Punishment: Steve Wolfson, the Clark County district attorney, has been howling about this for years. Prison terms and penalties have to be beefed up. At a recent state traffic summit event, Wolfson was on stage with three state lawmakers who have not done anything to pass legislation beefing up prison terms and penalties for drivers who kill people. Wolfson said he had to tell the mother of a student killed by an impaired driver that realistically the driver who killed her son will likely get six years in prison at the most.

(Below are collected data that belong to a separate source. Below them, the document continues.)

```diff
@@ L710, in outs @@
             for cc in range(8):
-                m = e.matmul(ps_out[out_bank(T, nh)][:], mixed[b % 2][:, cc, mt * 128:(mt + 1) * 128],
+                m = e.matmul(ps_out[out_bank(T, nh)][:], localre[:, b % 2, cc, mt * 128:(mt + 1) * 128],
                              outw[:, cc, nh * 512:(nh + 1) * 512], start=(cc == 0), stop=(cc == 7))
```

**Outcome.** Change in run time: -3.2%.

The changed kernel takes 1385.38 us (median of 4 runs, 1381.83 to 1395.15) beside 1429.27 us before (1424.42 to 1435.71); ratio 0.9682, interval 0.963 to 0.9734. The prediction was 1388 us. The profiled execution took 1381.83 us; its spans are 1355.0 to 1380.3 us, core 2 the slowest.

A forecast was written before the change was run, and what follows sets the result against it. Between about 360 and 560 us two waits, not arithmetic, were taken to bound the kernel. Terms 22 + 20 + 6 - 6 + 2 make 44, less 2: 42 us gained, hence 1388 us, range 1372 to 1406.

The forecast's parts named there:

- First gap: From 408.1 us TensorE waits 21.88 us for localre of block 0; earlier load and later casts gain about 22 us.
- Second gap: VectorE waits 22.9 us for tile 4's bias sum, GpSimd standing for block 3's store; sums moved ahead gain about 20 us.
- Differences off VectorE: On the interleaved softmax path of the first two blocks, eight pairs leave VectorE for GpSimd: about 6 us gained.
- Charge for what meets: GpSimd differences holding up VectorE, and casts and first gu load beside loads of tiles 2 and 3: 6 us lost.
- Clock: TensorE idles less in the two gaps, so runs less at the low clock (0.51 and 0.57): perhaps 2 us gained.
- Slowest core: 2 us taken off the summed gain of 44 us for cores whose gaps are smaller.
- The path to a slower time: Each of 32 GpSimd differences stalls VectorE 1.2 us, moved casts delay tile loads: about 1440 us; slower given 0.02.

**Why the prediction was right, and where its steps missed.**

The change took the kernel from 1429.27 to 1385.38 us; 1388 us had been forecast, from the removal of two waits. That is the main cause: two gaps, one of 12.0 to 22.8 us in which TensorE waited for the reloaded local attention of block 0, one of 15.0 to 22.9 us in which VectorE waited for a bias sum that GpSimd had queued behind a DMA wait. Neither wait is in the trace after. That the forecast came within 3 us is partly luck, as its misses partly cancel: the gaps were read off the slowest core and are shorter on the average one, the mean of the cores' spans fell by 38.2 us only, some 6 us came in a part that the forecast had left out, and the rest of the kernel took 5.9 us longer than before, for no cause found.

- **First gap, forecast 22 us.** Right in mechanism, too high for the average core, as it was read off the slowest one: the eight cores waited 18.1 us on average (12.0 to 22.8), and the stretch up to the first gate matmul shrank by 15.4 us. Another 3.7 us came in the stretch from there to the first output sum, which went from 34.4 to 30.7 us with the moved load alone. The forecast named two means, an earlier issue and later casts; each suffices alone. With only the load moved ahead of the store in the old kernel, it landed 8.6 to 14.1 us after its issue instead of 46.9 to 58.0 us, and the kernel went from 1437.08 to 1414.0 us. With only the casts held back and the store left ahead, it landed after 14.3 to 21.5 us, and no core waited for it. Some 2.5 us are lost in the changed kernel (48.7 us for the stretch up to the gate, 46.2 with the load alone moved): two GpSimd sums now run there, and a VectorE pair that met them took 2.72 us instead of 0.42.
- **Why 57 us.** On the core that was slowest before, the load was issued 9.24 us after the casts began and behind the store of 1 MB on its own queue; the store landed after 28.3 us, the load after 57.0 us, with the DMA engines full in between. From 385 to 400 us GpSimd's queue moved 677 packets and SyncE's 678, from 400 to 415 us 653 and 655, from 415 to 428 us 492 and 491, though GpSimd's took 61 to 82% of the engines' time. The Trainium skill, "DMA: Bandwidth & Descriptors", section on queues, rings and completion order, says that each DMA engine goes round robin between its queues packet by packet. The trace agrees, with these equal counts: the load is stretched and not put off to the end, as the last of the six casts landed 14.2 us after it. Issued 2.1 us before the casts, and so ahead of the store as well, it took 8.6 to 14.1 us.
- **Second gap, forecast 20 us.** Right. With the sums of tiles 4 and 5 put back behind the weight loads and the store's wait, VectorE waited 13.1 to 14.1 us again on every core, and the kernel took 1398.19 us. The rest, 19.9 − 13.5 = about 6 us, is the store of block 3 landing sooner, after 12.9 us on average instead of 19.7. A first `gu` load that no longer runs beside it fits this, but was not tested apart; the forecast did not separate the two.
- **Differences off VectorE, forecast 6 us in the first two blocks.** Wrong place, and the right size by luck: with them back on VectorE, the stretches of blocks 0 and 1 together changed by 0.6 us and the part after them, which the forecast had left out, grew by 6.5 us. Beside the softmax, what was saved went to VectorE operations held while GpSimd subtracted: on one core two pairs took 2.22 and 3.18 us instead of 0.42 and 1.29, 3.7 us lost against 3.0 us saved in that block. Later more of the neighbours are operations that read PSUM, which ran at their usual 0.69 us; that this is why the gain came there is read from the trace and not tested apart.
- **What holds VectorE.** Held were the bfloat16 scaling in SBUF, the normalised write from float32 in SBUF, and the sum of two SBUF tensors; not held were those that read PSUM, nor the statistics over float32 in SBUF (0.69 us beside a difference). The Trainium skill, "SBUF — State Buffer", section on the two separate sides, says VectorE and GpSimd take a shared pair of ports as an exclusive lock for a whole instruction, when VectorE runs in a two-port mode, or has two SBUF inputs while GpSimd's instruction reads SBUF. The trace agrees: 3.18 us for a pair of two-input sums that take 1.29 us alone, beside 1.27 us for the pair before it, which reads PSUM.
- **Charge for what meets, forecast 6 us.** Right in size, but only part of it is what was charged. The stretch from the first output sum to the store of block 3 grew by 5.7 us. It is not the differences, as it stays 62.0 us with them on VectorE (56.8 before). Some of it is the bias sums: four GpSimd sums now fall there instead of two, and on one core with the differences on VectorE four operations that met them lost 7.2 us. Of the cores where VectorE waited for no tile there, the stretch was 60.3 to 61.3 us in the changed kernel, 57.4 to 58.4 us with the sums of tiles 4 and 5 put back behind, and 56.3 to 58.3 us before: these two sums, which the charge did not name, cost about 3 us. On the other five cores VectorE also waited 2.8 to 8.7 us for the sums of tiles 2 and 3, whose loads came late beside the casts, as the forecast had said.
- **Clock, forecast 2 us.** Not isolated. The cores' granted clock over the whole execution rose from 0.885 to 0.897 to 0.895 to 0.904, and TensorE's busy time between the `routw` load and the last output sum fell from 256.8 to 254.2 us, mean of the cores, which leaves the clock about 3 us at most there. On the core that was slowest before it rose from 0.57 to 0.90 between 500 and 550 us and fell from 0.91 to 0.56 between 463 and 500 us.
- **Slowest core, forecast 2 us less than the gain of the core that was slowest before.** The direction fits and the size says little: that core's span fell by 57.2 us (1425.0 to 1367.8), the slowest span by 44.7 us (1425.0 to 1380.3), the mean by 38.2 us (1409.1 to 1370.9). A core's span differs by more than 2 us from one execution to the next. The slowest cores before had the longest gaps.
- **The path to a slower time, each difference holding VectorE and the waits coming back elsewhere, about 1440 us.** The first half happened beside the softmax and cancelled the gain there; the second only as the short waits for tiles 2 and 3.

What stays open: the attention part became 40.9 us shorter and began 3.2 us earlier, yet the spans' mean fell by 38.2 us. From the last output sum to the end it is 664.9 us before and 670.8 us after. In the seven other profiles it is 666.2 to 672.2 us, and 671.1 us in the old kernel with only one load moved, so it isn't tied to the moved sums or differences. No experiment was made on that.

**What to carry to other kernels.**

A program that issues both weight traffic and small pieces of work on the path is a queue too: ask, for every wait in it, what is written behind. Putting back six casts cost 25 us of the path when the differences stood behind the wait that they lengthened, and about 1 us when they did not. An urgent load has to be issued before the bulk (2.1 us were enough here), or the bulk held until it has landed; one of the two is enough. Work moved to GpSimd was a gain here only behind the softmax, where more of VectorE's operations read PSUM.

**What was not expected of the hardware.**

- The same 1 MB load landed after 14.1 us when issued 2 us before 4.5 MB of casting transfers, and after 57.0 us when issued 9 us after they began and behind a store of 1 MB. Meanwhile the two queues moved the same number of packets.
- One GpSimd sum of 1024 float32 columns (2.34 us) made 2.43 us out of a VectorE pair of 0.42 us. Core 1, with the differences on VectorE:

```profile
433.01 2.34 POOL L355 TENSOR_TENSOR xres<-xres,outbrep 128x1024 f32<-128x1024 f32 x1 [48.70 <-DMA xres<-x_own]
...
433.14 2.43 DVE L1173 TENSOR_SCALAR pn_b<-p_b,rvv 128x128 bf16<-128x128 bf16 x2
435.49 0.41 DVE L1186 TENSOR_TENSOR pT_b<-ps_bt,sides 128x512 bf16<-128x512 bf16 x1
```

Wolfson recalled how upset the mother was to that fact.
Metro Las Vegas needs a leader and a team that wants to end this road violence with the same passion, fire and forceful will exhibited here in Las Vegas that people show for building stadiums and attracting sports events.
The bad news is that all these crashes and deaths will continue here in Clark County if you don’t take action now. Vegas is all about suspending reality and having a good time. Well folks, there’s no magic or hocus pocus that will make these road tragedies disappear in Las Vegas. You have a choice: Change your ways about education, enforcement and engineering or the deaths and crashes will continue on your roads.